Key Insights Distilled From

by Pete... at arxiv.org 03-15-2024

https://arxiv.org/pdf/2110.07917.pdf
Improving overlay maps of science

Deeper Inquiries

How can these overlay maps be applied beyond biomedical sciences?

Overlay maps can be applied to various fields beyond biomedical sciences by providing a visual representation of the research landscape. In other disciplines such as social sciences, engineering, or humanities, overlay maps can help in monitoring research activities, identifying collaboration patterns, exploring trends and developments, and understanding the structure of different research areas. By clustering publications based on citation relations and creating hierarchical classifications, researchers in diverse fields can gain insights into the distribution of topics and specialties within their domain.

What are potential limitations or biases in using direct citations for clustering?

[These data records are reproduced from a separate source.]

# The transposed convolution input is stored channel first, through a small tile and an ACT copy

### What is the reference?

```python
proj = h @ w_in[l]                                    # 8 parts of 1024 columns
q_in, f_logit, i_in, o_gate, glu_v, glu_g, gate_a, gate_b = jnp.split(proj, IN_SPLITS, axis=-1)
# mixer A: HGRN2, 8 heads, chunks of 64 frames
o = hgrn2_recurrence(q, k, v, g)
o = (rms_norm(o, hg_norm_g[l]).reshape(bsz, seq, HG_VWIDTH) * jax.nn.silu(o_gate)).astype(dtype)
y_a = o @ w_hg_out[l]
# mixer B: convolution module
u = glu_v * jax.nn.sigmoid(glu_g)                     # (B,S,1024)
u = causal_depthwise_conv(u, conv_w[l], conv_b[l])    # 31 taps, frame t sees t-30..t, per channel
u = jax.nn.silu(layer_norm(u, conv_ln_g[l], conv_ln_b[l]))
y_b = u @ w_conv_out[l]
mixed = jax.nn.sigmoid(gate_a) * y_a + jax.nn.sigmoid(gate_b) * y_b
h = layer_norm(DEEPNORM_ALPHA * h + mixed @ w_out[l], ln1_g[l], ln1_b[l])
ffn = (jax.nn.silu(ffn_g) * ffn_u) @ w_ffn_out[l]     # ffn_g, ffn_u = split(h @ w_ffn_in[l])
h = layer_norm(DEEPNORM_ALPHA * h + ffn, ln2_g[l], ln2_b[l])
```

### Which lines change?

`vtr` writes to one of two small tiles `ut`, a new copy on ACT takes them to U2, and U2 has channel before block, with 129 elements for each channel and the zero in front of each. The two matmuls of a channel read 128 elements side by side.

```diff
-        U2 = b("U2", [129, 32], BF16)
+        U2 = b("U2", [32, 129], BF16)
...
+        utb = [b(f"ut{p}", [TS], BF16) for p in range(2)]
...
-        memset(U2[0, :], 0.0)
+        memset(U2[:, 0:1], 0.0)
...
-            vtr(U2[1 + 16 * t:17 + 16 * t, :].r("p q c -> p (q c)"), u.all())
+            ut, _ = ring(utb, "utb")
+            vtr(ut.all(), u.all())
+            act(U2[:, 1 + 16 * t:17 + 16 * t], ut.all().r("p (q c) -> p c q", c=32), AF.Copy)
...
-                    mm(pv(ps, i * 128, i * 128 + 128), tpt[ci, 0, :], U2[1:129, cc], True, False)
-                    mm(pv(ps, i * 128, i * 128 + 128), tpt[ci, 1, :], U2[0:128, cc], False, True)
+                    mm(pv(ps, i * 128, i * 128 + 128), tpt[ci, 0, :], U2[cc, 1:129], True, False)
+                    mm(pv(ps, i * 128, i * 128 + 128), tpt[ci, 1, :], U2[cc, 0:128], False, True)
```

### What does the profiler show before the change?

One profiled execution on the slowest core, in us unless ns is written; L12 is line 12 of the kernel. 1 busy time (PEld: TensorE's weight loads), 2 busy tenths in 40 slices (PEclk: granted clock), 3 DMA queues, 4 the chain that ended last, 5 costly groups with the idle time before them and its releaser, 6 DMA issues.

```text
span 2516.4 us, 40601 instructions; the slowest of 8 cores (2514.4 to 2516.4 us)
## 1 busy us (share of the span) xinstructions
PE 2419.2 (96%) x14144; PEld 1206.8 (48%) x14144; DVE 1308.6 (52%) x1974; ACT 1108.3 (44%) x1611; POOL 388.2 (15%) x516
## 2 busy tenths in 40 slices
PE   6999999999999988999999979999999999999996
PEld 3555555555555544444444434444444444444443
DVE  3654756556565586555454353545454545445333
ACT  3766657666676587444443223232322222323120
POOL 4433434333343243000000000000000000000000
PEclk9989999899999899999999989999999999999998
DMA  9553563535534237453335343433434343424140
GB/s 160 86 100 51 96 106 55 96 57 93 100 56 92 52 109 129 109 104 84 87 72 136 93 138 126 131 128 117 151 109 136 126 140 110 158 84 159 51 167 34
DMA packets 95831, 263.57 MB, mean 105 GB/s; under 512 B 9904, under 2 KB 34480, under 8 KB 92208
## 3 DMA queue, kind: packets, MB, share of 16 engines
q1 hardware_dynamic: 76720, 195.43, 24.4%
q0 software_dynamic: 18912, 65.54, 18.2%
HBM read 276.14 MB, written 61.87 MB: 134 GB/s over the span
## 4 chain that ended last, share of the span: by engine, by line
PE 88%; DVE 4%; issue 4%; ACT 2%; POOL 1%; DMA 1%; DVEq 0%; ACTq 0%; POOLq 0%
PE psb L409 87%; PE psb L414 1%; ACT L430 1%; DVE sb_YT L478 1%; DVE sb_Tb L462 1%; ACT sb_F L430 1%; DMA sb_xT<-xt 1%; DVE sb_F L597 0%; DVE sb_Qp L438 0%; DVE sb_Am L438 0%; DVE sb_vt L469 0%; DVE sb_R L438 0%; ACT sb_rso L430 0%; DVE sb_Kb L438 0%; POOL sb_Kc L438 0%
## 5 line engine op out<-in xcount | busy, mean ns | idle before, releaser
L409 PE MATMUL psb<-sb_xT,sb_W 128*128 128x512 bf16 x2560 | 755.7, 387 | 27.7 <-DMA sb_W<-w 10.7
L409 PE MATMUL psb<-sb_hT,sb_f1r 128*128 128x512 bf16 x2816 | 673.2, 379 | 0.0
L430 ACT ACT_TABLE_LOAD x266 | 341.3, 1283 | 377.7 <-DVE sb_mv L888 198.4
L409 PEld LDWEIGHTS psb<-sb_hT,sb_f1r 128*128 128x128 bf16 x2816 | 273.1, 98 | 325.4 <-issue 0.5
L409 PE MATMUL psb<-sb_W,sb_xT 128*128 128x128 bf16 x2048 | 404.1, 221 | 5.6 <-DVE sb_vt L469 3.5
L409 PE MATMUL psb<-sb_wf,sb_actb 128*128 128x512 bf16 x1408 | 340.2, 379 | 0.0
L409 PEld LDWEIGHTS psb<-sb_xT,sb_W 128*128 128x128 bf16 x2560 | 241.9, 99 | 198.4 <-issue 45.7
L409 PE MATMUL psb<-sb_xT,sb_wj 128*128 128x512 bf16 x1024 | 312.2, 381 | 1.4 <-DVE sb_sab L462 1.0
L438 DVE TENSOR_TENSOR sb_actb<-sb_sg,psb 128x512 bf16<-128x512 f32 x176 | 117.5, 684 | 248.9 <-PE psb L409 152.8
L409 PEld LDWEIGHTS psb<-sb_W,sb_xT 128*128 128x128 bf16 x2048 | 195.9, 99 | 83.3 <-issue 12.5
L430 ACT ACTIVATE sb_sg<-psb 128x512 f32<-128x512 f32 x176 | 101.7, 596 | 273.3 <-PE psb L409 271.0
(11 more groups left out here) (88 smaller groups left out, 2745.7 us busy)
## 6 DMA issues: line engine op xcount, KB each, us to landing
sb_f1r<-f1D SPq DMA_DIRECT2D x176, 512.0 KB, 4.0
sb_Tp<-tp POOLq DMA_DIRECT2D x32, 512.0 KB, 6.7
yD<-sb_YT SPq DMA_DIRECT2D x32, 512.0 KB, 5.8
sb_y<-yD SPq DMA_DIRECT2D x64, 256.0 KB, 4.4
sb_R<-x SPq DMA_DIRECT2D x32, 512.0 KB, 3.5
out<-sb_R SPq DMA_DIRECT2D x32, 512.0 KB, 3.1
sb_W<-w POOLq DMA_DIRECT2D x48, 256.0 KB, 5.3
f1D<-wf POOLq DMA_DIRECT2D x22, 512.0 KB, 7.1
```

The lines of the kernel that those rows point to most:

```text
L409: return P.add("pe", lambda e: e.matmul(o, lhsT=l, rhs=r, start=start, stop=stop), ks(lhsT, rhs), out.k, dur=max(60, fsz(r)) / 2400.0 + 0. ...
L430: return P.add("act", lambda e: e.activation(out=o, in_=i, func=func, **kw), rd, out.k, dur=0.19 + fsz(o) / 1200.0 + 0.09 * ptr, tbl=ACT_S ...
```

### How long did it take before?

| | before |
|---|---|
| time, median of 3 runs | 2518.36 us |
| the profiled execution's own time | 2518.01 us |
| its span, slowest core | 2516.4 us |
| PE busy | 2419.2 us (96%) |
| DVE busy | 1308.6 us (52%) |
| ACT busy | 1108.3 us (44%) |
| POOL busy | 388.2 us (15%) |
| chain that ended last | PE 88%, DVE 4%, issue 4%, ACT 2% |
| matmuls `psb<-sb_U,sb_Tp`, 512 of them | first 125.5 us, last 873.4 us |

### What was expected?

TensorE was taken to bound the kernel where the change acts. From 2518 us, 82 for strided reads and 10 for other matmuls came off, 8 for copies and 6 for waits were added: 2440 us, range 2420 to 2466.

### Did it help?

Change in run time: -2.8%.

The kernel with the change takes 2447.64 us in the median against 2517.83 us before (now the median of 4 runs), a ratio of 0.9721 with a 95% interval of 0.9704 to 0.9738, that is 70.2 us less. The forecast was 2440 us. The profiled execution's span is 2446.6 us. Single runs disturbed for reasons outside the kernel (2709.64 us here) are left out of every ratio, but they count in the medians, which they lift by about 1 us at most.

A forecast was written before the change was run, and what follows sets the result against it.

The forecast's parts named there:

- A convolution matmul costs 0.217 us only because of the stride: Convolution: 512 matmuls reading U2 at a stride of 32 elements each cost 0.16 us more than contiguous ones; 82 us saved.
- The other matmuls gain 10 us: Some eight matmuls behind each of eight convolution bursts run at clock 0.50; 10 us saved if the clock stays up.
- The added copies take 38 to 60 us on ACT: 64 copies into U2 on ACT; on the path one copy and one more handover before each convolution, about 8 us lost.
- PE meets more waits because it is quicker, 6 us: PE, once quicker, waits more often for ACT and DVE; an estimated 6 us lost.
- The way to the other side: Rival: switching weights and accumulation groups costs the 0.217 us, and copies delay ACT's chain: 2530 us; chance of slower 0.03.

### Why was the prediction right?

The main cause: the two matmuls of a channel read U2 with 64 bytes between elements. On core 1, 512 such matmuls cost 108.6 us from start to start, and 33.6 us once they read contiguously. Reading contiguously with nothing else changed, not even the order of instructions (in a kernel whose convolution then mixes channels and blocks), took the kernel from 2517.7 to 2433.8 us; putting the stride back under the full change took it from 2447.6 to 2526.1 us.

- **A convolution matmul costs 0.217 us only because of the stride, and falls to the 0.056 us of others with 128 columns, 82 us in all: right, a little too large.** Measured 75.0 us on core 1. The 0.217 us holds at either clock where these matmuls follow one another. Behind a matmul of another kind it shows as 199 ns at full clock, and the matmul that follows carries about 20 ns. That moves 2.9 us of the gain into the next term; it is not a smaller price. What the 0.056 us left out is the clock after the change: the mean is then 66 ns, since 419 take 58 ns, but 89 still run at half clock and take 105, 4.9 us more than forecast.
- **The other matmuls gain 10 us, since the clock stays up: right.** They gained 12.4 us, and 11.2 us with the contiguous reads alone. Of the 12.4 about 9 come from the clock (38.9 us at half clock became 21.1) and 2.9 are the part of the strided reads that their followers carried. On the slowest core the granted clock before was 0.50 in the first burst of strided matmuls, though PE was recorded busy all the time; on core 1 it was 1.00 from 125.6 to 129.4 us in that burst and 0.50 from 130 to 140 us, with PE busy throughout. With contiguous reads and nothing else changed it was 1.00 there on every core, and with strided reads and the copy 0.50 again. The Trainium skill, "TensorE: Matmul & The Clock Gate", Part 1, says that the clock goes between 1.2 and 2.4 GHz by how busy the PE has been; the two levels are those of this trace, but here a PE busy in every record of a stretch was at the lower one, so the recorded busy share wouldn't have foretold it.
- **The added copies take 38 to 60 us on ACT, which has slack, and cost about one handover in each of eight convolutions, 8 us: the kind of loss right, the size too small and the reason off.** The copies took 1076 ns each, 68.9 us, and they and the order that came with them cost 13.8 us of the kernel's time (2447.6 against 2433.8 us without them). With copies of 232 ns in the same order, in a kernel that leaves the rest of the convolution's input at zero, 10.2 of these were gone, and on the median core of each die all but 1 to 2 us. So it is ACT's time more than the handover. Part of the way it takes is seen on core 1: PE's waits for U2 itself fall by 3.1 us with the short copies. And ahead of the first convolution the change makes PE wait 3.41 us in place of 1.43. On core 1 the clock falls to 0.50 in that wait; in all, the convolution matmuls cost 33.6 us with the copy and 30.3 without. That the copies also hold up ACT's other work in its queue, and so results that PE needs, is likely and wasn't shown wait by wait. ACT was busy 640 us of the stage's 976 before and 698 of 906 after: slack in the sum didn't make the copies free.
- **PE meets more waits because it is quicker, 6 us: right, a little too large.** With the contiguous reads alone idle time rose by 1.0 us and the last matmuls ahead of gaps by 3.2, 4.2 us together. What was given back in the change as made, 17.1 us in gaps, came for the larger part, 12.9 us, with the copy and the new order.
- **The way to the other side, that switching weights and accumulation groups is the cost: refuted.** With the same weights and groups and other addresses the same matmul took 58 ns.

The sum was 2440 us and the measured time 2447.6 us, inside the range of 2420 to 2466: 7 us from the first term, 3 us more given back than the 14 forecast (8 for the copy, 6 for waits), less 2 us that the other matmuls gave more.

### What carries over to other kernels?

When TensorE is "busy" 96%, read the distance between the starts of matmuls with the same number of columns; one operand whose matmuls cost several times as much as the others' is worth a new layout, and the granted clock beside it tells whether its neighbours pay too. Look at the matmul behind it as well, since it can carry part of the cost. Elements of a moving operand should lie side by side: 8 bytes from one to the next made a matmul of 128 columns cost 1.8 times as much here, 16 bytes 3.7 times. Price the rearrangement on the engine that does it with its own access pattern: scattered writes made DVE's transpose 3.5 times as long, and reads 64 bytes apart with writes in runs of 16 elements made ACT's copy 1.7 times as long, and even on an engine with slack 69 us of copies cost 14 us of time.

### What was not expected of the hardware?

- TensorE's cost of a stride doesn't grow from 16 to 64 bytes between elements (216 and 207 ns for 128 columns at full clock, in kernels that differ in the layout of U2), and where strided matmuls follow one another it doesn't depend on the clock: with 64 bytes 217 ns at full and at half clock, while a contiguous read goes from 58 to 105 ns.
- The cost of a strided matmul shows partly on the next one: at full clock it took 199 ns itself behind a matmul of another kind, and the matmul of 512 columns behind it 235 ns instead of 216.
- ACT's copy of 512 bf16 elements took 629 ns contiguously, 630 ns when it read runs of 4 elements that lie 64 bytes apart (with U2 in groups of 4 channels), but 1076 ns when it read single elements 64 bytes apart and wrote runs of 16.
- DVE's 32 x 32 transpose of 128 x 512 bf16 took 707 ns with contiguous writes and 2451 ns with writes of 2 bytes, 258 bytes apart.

Using direct citations for clustering may introduce certain limitations and biases. One limitation is that not all relevant connections between publications are captured solely through direct citations. This could lead to overlooking important relationships that might exist through indirect citations or co-citations. Additionally, there might be issues with self-citations skewing the results if not appropriately accounted for during clustering. Biases could also arise from disparities in citation practices across different disciplines or regions, impacting the accuracy of the clusters generated based on citation data.

How might interactive visualizations impact future bibliometric studies?

Interactive visualizations have the potential to revolutionize bibliometric studies by enhancing user engagement and facilitating deeper exploration of complex datasets. Researchers can interact with data more intuitively, allowing them to navigate through hierarchical classifications effectively and uncover hidden patterns or relationships within large sets of publications. Interactive features like zooming in/out on specific nodes, accessing detailed information about clusters/topics/specialties directly from the visualization tool itself, filtering data based on criteria set by users - all contribute to a more dynamic and insightful analysis process in bibliometrics studies.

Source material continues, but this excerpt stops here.